• [Task directions]
Your task is to copy the lines of the data below from the line holding "if turn == 0 and" through the line holding "-923,9 +924,9 @@", inclusive, exactly and with nothing added.
Input data START
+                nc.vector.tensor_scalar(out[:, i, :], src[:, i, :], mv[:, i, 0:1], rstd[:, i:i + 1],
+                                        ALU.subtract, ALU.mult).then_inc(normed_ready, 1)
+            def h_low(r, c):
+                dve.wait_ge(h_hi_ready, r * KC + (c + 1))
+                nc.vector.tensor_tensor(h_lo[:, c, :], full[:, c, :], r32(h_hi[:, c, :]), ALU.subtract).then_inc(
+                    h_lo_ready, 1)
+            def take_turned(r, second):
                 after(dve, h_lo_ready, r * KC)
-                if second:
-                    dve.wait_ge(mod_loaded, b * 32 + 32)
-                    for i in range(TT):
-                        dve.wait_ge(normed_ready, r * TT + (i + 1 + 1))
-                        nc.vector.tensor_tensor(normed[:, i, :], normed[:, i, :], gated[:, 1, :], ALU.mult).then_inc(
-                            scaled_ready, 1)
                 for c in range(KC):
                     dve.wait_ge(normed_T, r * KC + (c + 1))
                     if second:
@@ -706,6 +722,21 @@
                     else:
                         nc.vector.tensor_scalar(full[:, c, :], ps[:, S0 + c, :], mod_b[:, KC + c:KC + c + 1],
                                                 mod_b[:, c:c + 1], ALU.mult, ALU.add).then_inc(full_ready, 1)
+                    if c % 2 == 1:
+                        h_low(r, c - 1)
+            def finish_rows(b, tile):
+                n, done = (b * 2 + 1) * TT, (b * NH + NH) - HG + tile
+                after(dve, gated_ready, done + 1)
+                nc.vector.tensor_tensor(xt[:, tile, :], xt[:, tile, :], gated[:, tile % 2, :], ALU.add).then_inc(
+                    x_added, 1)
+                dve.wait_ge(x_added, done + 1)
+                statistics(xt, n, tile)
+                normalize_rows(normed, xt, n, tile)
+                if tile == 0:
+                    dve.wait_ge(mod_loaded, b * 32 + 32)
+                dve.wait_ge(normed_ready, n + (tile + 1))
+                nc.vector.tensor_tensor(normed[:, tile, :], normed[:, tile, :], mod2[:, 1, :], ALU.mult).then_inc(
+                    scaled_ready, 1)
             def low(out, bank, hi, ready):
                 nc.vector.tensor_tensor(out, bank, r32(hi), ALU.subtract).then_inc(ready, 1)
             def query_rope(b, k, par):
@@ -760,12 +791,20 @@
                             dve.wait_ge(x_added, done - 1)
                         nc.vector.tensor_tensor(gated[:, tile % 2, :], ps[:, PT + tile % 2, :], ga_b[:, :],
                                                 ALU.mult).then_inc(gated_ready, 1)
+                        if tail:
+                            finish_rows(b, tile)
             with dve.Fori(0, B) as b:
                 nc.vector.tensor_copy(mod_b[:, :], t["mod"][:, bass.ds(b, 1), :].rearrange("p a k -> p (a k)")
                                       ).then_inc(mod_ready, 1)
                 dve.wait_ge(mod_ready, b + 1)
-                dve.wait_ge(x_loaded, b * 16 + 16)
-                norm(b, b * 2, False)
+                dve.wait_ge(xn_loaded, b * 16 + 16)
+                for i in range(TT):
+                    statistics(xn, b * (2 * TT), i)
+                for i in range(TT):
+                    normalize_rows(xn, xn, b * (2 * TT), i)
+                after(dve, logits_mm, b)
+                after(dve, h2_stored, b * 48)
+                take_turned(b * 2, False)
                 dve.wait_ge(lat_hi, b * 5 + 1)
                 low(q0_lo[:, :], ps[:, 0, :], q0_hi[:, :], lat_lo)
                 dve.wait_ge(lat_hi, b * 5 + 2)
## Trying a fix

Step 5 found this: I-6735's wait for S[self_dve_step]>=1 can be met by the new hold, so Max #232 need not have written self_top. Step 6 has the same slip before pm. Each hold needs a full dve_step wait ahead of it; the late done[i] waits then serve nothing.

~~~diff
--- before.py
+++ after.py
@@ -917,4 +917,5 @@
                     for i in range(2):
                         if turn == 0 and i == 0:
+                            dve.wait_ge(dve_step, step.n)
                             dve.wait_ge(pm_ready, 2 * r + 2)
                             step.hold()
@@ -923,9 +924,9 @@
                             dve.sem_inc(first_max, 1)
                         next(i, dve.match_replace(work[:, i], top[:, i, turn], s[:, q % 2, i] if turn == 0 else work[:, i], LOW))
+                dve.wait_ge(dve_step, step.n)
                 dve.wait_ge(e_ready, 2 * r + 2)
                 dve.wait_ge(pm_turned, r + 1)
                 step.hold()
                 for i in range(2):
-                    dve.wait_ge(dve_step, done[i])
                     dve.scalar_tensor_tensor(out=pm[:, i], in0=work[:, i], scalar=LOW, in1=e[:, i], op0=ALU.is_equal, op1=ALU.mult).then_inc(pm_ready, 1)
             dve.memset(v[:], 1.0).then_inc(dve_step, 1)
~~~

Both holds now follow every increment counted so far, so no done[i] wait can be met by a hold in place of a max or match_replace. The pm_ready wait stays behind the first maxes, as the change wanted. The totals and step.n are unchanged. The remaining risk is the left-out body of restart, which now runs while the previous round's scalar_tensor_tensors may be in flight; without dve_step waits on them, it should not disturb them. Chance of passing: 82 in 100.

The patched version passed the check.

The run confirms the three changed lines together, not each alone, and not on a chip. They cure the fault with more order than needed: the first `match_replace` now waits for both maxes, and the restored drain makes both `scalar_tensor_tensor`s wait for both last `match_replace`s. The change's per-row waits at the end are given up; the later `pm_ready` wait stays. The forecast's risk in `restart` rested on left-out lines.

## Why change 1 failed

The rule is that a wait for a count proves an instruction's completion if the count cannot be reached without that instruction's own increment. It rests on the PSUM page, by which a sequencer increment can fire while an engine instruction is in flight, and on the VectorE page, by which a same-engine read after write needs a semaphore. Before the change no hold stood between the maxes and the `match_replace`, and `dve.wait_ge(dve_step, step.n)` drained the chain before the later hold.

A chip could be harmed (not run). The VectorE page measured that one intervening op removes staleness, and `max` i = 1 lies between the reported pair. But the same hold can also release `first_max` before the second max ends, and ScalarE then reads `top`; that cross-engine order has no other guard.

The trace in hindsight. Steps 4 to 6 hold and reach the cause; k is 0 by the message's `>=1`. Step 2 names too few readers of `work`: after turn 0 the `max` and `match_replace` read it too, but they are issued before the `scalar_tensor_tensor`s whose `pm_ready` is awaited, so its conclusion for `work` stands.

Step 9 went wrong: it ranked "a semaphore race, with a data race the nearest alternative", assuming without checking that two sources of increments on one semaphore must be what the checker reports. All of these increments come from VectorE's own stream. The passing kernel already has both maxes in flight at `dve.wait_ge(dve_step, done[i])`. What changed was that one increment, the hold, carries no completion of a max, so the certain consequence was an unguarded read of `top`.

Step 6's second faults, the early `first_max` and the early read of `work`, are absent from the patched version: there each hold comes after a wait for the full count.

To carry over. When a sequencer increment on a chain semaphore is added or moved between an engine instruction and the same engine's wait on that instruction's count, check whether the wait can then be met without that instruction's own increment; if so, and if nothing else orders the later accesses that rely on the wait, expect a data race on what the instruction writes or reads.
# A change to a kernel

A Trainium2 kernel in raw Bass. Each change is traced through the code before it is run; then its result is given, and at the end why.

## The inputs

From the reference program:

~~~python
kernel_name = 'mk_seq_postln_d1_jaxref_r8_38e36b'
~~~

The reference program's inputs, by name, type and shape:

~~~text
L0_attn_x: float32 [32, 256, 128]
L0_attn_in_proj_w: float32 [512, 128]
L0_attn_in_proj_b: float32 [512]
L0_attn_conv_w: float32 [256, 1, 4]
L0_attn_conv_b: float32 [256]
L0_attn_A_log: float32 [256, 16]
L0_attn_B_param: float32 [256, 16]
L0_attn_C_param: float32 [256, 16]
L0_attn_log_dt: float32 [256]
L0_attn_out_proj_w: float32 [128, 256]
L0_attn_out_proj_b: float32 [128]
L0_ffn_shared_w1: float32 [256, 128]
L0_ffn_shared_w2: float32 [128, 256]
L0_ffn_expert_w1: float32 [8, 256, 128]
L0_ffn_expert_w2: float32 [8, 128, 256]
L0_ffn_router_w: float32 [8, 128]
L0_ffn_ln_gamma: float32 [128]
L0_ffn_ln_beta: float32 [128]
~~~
Input data END
• [Written answer]
                         if turn == 0 and i == 0:
+                            dve.wait_ge(dve_step, step.n)
                             dve.wait_ge(pm_ready, 2 * r + 2)
                             step.hold()
@@ -923,9 +924,9 @@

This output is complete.